You achieve this by nesting colour-coded rectangles inside each other, weighted to reflect their share of the whole. This treemap depicts the value of different marketing channels, which are then broken down by country. You see at a glance that AdWords is your most successful channel, but that the US is your most valuable destination, across all channels.
11. Polar Chart
A polar chart (or polar area diagram) is a type of pie chart. However, instead of depicting each value’s share of the whole by the size of the angle, all the sectors have equal angles, and the value is shown by the how far it reaches from the center of the circle.
The example below is from a sales dashboard depicting sales of multiple brands.
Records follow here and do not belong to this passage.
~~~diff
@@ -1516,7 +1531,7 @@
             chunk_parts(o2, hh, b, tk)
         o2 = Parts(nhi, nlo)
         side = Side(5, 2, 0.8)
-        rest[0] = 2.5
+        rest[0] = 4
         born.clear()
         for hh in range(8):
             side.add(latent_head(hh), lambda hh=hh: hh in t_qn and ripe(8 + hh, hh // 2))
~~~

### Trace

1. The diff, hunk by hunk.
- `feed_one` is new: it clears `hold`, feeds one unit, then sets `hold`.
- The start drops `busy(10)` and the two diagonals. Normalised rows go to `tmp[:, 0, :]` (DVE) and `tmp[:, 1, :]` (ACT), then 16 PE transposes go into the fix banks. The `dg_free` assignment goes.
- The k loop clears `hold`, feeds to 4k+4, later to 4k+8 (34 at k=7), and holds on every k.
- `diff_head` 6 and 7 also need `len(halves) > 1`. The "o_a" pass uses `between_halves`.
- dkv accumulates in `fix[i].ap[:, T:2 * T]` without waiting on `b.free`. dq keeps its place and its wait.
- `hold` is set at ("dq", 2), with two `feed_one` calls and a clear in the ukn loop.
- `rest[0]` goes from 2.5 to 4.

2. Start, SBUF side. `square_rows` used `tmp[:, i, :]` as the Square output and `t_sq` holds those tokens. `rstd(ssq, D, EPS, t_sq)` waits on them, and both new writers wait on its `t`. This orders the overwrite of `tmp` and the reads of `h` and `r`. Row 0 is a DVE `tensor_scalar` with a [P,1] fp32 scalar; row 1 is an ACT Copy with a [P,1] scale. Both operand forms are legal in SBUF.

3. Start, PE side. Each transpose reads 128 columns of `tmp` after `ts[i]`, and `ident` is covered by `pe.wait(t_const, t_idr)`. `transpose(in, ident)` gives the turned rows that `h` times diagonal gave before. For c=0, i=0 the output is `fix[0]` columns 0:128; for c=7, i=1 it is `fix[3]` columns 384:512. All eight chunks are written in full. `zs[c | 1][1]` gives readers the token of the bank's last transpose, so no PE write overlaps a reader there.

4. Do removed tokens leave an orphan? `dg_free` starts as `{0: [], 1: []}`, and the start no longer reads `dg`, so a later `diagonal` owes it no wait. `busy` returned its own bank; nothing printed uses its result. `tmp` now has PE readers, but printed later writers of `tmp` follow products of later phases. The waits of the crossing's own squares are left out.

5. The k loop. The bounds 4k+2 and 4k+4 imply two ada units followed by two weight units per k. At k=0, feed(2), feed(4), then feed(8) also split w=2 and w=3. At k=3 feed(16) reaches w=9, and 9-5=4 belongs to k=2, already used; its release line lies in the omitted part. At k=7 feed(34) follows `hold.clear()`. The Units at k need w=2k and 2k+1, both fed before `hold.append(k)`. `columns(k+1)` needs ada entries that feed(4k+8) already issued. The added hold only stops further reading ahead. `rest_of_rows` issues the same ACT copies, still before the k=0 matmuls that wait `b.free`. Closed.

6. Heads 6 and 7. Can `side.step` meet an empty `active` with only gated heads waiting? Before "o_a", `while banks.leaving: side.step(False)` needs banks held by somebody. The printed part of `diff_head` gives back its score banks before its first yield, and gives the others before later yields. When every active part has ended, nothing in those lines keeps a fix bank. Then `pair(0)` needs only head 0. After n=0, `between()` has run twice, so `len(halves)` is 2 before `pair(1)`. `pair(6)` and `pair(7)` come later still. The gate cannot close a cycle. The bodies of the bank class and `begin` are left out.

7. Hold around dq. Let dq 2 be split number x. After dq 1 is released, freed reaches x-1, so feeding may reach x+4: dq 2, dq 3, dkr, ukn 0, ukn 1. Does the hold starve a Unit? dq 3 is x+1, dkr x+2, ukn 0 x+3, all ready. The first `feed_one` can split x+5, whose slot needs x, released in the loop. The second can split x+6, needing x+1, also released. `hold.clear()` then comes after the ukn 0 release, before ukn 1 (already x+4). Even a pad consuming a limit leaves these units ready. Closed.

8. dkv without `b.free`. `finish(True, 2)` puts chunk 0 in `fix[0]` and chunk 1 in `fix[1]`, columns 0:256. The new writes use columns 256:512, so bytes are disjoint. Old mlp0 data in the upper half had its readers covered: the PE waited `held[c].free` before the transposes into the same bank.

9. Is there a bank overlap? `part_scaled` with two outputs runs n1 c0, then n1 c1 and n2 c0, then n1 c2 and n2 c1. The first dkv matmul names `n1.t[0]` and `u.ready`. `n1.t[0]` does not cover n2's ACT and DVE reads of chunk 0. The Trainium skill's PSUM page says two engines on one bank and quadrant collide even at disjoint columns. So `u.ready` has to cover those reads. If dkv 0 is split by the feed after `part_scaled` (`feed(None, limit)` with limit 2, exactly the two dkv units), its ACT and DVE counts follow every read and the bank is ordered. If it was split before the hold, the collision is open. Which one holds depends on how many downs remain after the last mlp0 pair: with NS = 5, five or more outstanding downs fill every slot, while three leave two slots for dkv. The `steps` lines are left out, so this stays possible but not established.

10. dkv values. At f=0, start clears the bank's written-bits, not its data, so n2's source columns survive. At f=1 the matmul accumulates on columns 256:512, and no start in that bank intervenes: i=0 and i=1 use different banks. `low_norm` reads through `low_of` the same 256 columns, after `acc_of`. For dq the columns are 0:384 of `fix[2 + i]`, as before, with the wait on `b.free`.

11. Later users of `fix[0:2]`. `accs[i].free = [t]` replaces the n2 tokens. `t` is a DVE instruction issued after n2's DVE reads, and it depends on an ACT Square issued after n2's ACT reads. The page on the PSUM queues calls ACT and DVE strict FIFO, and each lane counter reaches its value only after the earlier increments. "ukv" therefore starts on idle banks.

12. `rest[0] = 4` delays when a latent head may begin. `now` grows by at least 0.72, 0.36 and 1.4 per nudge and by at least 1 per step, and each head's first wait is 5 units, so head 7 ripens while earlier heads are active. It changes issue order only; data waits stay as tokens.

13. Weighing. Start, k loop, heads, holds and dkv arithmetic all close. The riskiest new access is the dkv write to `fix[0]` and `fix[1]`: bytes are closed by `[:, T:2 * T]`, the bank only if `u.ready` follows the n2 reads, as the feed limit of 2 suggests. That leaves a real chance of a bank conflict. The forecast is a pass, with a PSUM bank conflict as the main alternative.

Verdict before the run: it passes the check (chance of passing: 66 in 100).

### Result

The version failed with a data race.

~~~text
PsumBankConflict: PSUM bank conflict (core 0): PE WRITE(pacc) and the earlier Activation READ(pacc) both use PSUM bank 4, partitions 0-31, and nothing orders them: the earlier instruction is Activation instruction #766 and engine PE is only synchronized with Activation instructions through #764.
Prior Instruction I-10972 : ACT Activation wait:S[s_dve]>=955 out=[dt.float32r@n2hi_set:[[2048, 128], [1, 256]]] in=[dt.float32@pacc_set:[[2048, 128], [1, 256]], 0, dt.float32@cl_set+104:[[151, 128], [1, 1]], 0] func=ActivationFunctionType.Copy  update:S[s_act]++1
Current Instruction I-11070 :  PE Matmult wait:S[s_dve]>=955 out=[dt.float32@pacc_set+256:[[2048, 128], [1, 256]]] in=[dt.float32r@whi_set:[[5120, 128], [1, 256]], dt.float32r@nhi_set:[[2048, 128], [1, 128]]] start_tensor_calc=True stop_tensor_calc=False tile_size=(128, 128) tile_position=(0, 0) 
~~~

Each segment represents a brand name, while red represents new products, light grey represents refurbished products, and dark grey means “unspecified.”
12. Area Map/Scatter Map
These data visualisations allow you to see immediately which geographical locations are most significant to your business. Data is visualised as points of colour on a map; values are represented by circle size.
For example, the map below depicts website visitors by location, while the colour indicates the percentage of conversions (the brighter the green, the higher the conversion rate).
This kind of representation is incredibly useful as it gives two vital pieces of information at a glance: where in the world most of your visitors are from, compared to where in the world your most valuable visitors are from. Insights like these can show weaknesses in a marketing strategy in seconds.
13. Funnel Chart
This is a very specific type of visualisation that depicts the decreasing values as customers move through the sales funnel. The beauty of it is that it brings to life your conversion rates at each step, so you can see quickly where you are losing people in the process. The funnel chart below shows the number of people at each demand stage, from initial website visit, through every touchpoint until a final sale:
14. Fisheye/Cartesian Distortion
Finally, this isn’t a data visualisation style per se, but rather a useful addition that allows you to zoom into the details in a more complex visualisation, like a force-directed graph or bubble chart. As you move your cursor over a graph, the area you’re seeing expands in fisheye view, allowing you to dip in and out to see more granular details as needed. Take a look at how it works here.
Final Thoughts …
Whichever type of data visualisation you opt for, remember that to make it accurate and effective, the software you use must be able to interact effectively with your data.
Your data visualisation software should be able to handle whichever data sources you throw at it. You must be able to clean and prepare your data properly. You should be able to incorporate a powerful external visualisation tool like D3 to enhance your results. Without a powerful, flexible platform, you could end up creating a beautiful structure … but on very shaky foundations.